Depending on where you live (EU/EEA, UK, California), you may have the right to:

  • Access and obtain a copy of your data (portability)
  • Correct inaccurate information
  • Request deletion of your personal data
  • Object to or restrict certain processing
  • Withdraw consent where processing is based on consent

Submit a request at /data-request (or use the general contact form). We respond within 30 days and verify identity by email before acting.

Merchants

Export or delete your store data via the contact form — we'll match against your Shopify shop domain.

End customers

Start with the merchant directly — Shopify forwards their request to us automatically. If that fails, use our data-request form.

7. Cookies & tracking

DropifyXL uses only essential cookies on the marketing site — a CSRF token for the contact and data-request forms — and the session cookies Shopify itself manages inside the embedded admin app. We don't set analytics or advertising cookies, and we don't run cross-site trackers.

The Plus-plan Web Pixel on merchant storefronts sends anonymized events (no cookies, no PII, consent-aware via Shopify's Customer Privacy API).
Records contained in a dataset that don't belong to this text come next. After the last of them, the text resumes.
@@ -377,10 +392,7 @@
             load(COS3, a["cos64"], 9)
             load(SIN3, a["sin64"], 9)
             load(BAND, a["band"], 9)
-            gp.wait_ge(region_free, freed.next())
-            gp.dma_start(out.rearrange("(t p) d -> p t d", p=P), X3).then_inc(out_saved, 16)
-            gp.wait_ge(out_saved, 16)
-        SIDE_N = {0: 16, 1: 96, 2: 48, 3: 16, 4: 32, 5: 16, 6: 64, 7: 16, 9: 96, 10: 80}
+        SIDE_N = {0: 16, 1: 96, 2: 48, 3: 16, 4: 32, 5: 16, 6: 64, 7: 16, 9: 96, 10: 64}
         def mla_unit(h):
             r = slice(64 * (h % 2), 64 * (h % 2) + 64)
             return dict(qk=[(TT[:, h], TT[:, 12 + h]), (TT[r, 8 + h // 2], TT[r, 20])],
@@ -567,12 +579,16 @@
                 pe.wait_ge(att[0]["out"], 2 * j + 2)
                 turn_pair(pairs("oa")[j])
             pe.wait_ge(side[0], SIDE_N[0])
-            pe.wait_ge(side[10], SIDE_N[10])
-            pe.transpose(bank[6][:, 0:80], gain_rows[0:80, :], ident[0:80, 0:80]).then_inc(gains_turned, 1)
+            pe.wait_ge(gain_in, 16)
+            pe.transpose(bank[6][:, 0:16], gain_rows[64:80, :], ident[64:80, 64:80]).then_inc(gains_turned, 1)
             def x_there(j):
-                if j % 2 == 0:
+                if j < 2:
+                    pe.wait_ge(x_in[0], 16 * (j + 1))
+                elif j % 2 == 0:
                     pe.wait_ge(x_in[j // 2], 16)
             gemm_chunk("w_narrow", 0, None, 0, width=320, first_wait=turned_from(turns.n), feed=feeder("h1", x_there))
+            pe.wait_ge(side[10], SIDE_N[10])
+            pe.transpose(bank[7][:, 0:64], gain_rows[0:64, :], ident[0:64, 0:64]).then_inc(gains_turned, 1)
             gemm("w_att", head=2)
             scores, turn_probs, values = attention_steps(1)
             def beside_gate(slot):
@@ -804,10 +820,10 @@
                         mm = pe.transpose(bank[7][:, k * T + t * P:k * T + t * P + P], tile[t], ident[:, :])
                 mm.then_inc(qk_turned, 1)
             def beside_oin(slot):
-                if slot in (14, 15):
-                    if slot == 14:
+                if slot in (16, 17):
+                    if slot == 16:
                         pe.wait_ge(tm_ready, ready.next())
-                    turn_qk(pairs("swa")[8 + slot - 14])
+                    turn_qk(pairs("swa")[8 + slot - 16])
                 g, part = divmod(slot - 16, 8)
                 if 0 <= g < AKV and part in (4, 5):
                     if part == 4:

8. International data transfers

Data may be stored and processed across multiple regions — the EU (Supabase Frankfurt), the US (Resend, OpenAI), or Google regions (Gemini) — depending on the subprocessor involved. Transfers from the EEA, UK, or Switzerland to third countries rely on the EU Standard Contractual Clauses and equivalent addenda, together with the technical measures described at /security.

9. Children

DropifyXL is a B2B product for Shopify merchants. We don't knowingly collect personal data from children under 16. If we learn we have, we delete it promptly.
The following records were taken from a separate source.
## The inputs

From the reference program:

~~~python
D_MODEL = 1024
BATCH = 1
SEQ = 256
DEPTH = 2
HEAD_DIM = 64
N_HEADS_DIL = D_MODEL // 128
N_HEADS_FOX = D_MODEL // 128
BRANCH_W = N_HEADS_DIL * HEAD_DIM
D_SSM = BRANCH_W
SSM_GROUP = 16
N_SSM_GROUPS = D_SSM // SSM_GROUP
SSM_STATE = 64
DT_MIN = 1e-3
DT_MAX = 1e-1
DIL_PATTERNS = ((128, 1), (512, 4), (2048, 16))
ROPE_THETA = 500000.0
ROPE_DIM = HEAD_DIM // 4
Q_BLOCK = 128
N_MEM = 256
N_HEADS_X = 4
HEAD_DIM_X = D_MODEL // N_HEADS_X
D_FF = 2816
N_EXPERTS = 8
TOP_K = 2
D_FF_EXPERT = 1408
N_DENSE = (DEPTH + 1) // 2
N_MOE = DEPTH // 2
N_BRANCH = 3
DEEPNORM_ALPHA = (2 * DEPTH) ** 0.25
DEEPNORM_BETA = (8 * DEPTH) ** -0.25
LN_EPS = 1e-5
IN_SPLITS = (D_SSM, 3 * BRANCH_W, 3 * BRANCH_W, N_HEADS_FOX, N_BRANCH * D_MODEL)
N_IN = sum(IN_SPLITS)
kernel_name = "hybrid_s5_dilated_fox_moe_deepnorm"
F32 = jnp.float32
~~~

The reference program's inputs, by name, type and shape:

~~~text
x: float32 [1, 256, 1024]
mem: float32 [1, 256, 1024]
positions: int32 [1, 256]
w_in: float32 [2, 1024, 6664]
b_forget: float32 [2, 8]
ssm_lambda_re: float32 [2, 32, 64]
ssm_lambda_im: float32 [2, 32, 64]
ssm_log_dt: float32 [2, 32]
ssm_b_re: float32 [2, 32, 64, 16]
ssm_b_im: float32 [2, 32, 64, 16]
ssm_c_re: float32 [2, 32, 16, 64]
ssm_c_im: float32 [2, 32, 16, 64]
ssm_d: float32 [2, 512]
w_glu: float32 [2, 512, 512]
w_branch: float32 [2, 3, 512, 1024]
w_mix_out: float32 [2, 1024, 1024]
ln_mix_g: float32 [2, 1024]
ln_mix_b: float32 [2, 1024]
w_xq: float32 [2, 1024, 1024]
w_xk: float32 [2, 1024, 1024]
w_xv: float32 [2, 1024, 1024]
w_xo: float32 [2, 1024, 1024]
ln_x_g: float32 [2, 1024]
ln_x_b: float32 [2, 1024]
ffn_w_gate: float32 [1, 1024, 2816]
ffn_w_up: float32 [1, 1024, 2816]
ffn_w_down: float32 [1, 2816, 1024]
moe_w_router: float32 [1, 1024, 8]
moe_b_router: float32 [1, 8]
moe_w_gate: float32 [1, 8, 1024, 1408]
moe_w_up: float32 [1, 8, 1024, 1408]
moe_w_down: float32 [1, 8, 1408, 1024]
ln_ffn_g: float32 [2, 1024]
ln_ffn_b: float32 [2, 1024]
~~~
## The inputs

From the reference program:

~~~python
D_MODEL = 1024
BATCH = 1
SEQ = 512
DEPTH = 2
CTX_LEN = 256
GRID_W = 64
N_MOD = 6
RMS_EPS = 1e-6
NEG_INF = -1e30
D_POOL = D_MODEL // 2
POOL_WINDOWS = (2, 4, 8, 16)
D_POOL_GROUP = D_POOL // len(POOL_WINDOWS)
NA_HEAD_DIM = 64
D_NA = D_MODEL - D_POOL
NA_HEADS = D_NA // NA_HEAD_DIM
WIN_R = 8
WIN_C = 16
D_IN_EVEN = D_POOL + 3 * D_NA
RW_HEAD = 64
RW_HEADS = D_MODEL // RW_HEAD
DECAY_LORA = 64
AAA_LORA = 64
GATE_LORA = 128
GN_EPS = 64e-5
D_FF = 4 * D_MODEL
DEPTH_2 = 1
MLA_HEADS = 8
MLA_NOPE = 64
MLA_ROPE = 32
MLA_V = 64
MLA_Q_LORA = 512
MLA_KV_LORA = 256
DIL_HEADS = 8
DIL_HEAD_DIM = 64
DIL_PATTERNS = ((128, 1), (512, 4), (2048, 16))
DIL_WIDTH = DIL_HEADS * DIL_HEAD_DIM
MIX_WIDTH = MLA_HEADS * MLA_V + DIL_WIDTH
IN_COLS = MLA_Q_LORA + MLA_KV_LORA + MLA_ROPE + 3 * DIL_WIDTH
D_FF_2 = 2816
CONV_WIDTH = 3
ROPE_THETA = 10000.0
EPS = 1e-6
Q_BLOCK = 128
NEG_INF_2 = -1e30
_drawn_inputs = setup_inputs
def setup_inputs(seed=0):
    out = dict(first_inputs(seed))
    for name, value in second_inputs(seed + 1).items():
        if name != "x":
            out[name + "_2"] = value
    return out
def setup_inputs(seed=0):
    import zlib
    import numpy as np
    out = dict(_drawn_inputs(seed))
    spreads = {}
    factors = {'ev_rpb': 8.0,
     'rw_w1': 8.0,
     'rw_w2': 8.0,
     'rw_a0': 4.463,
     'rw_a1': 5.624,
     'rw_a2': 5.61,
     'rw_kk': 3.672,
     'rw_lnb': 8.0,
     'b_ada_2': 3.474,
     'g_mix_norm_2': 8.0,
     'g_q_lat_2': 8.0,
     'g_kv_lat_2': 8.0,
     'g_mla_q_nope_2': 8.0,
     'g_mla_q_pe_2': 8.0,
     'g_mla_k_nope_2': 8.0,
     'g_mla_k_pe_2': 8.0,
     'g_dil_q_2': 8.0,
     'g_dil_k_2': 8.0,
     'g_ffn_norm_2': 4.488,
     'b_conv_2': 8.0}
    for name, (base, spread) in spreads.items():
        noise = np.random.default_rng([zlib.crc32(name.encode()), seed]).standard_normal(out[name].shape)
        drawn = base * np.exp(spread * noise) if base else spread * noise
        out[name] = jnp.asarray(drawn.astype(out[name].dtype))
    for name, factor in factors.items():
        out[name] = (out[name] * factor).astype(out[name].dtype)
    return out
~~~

10. GDPR webhooks (merchant obligations)

Shopify requires every app to implement three mandatory compliance webhooks. DropifyXL implements all three:

  • customers/data_request — forwarded to the merchant to fulfill.
  • customers/redact — we purge the identified customer's data within 48 hours.
  • shop/redact — triggered 48 hours after uninstall; we complete deletion within 10 days.

We also run an independent daily purge job: any shop inactive >90 days is fully deleted as described in section 5.

11. Changes to this policy

We may update this Privacy Policy. Material changes are announced inside the app and on this page at least 30 days before taking effect.

12. Contact

Reach us via the contact form for general questions, or the data-request form for GDPR / CCPA subject requests. One team handles privacy, security, billing, and support.